__Provided data__.
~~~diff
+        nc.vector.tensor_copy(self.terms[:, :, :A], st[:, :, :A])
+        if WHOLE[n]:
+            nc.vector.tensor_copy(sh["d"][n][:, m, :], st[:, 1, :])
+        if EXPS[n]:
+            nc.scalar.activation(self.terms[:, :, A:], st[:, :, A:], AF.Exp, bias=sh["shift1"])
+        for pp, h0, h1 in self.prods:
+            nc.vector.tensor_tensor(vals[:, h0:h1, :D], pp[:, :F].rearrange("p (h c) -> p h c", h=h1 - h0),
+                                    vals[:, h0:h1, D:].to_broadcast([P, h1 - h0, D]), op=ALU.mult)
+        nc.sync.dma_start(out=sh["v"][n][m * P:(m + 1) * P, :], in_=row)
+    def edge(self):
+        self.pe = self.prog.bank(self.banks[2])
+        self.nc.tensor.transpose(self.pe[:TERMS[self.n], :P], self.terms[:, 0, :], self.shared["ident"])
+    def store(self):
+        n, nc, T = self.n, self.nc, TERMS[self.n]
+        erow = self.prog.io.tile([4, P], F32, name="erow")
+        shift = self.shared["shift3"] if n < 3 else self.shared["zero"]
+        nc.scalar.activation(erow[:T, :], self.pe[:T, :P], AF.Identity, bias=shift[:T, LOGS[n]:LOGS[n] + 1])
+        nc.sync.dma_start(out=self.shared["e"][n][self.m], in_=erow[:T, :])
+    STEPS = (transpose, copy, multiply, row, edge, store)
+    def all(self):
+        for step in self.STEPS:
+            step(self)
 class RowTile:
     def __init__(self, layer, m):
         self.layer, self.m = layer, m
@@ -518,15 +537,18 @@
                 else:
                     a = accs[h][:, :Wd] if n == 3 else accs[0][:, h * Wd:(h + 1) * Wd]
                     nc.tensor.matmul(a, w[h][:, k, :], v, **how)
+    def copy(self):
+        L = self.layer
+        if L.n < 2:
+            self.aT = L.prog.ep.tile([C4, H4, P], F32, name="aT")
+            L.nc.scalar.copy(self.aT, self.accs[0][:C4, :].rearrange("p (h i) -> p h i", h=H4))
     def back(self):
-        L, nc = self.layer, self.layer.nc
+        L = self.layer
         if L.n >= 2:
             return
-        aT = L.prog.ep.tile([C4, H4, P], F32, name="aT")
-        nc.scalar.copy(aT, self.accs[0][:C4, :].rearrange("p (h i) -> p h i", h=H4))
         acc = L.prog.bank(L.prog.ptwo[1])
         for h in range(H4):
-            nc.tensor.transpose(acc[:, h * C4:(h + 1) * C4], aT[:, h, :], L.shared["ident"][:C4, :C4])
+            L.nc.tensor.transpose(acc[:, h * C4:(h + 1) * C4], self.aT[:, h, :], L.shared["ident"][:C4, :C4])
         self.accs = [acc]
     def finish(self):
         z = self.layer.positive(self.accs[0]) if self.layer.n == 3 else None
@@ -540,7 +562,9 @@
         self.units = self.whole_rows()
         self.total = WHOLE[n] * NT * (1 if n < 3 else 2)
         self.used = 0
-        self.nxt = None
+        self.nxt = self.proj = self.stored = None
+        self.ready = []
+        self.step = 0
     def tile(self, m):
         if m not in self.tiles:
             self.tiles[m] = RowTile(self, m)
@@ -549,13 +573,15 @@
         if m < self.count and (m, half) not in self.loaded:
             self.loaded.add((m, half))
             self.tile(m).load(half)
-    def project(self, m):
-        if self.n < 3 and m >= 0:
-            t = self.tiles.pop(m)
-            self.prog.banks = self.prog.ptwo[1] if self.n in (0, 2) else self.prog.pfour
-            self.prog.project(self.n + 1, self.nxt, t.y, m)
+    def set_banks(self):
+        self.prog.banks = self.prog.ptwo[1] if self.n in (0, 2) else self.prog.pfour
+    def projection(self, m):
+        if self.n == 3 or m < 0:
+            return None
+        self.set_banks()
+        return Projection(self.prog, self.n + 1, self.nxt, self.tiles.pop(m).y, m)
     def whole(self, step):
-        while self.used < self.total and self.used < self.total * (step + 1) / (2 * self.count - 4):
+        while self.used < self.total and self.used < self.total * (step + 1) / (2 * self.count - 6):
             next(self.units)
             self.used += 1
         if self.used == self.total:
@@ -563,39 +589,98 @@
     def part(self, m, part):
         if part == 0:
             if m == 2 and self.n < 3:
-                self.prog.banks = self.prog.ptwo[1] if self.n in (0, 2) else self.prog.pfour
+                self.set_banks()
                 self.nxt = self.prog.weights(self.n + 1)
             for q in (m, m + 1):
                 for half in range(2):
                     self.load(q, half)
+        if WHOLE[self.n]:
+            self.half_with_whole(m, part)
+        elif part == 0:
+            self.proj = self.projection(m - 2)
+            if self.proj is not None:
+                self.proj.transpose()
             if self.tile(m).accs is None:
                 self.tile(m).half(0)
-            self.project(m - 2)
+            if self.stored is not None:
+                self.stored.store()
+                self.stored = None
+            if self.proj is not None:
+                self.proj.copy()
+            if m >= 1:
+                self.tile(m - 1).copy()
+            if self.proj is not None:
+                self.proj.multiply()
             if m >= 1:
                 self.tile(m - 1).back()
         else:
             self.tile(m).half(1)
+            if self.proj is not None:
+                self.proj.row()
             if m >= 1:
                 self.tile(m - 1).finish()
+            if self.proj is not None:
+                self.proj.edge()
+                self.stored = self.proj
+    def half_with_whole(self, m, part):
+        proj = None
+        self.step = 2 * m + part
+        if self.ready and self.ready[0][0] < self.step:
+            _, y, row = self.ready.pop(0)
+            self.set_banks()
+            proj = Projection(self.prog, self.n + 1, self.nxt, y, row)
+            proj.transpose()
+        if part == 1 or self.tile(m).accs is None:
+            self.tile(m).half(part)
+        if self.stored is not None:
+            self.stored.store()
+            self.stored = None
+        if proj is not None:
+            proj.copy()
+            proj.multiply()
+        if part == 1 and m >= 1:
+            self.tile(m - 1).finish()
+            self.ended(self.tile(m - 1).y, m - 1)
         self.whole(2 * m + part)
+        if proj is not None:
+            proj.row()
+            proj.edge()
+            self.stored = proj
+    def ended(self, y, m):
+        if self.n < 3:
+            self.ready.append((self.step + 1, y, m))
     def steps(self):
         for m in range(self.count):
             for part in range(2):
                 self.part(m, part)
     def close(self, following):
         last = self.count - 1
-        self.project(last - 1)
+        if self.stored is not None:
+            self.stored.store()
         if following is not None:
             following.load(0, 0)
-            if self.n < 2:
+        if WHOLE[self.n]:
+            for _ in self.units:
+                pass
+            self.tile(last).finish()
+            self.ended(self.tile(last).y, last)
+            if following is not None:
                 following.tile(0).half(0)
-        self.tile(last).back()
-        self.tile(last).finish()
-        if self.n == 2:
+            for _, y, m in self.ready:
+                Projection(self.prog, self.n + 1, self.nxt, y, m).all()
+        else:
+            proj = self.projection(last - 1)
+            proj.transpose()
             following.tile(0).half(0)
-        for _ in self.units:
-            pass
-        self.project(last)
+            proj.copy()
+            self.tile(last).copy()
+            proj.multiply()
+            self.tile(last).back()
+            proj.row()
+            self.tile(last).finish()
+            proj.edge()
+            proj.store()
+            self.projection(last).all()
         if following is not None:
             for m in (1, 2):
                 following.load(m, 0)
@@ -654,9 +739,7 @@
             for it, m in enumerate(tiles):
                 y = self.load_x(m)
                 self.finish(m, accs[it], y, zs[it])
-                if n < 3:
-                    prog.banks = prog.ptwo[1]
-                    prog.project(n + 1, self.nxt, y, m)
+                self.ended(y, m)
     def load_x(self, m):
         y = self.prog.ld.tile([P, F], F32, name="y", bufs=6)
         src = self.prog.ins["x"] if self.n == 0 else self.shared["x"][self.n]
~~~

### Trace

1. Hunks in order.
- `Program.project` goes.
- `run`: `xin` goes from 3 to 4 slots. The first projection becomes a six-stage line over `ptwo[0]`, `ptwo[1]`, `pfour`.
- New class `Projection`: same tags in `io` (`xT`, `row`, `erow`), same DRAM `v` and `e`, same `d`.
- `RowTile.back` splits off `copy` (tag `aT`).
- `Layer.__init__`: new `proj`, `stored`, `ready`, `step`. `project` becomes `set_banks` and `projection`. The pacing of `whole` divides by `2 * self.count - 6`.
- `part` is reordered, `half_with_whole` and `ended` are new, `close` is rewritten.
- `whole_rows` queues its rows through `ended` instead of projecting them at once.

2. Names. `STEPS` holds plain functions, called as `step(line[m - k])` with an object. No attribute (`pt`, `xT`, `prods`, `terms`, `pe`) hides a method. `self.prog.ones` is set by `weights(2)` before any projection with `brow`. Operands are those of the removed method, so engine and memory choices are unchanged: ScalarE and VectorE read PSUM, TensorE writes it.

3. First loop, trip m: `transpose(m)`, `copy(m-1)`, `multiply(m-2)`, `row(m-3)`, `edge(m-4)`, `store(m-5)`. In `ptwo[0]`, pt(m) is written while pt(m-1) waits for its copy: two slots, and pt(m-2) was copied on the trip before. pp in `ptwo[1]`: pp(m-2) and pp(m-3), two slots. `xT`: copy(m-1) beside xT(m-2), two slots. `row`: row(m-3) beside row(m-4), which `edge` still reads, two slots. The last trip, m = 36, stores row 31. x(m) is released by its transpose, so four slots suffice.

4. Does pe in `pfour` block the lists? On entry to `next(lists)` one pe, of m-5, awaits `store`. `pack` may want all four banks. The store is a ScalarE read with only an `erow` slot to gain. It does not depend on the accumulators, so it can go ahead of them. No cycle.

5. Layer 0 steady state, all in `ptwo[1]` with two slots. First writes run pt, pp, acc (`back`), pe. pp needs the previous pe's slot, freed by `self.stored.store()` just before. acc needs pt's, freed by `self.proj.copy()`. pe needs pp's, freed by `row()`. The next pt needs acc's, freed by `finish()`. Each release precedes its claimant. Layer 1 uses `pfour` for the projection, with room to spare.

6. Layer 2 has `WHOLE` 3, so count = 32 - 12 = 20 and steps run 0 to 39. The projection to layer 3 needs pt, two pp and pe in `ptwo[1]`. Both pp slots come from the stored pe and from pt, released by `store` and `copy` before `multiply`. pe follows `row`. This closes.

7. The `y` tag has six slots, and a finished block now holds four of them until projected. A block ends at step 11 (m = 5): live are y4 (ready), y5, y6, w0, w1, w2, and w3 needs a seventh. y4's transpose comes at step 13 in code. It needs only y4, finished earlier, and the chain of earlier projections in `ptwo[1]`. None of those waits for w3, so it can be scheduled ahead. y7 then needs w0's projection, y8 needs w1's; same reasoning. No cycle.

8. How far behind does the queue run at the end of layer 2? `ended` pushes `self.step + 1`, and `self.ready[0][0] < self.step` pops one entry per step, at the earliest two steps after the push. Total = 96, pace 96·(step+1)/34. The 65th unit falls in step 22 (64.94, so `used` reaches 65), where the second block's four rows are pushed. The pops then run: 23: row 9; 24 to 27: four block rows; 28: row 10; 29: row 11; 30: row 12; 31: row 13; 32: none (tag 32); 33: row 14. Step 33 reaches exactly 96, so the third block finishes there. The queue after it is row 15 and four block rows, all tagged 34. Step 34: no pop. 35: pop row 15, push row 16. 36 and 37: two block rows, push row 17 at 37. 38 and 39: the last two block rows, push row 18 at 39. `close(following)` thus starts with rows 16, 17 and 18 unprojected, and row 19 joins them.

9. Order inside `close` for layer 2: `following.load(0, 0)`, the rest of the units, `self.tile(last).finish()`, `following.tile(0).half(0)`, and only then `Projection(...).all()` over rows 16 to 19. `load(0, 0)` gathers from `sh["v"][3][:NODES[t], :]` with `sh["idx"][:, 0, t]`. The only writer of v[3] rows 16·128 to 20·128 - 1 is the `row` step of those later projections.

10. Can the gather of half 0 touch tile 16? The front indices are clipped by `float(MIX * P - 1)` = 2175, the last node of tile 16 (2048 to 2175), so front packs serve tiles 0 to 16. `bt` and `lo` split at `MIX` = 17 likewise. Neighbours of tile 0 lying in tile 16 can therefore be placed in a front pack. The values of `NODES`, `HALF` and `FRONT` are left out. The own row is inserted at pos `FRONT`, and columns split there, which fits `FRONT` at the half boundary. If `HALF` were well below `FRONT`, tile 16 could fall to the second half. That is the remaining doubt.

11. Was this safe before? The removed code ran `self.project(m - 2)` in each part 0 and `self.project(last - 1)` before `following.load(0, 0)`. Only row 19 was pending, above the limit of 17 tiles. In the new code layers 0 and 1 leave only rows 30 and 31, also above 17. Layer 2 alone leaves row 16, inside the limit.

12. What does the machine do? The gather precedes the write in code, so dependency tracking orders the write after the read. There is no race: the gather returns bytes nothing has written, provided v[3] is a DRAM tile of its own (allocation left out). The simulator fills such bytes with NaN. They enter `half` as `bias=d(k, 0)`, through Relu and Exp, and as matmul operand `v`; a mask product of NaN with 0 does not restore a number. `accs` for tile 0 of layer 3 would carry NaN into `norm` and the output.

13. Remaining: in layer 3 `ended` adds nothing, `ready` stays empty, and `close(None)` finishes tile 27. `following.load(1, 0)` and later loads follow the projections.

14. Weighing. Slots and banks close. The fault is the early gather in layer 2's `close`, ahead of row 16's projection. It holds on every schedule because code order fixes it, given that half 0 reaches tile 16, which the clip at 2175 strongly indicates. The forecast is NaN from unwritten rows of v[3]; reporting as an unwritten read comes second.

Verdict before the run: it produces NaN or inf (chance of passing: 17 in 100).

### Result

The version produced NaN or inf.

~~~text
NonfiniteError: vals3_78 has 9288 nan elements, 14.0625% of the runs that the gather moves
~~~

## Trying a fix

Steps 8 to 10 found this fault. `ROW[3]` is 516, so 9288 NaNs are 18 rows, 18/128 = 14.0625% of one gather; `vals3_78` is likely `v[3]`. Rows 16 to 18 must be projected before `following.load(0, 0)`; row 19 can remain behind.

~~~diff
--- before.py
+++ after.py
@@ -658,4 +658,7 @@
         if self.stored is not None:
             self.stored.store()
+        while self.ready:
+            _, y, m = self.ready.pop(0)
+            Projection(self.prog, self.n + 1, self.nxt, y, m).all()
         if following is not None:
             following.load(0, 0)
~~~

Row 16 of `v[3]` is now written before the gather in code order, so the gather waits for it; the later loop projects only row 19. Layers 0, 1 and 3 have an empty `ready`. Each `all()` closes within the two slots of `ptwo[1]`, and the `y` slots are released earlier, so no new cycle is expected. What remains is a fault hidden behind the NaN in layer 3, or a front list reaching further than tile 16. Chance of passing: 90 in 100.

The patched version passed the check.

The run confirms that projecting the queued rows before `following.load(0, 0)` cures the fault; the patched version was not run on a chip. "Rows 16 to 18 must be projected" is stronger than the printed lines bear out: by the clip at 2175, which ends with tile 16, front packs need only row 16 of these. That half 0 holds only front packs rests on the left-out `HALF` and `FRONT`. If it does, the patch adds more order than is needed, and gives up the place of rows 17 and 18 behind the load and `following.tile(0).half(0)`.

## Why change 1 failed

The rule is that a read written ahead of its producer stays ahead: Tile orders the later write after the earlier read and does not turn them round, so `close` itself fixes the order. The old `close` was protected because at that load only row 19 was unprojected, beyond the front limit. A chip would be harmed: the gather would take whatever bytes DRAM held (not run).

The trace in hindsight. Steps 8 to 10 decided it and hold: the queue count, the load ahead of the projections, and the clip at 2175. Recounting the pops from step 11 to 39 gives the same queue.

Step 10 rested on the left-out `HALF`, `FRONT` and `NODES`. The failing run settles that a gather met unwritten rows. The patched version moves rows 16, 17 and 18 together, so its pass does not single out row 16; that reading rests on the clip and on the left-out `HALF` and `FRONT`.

__Problem statement__. Whenever "becomes" occurs in a line of the entries, copy that line.

__Worked solution__.
- `run`: `xin` goes from 3 to 4 slots. The first projection becomes a six-stage line over `ptwo[0]`, `ptwo[1]`, `pfour`.
- `Layer.__init__`: new `proj`, `stored`, `ready`, `step`. `project` becomes `set_banks` and `projection`. The pacing of `whole` divides by `2 * self.count - 6`.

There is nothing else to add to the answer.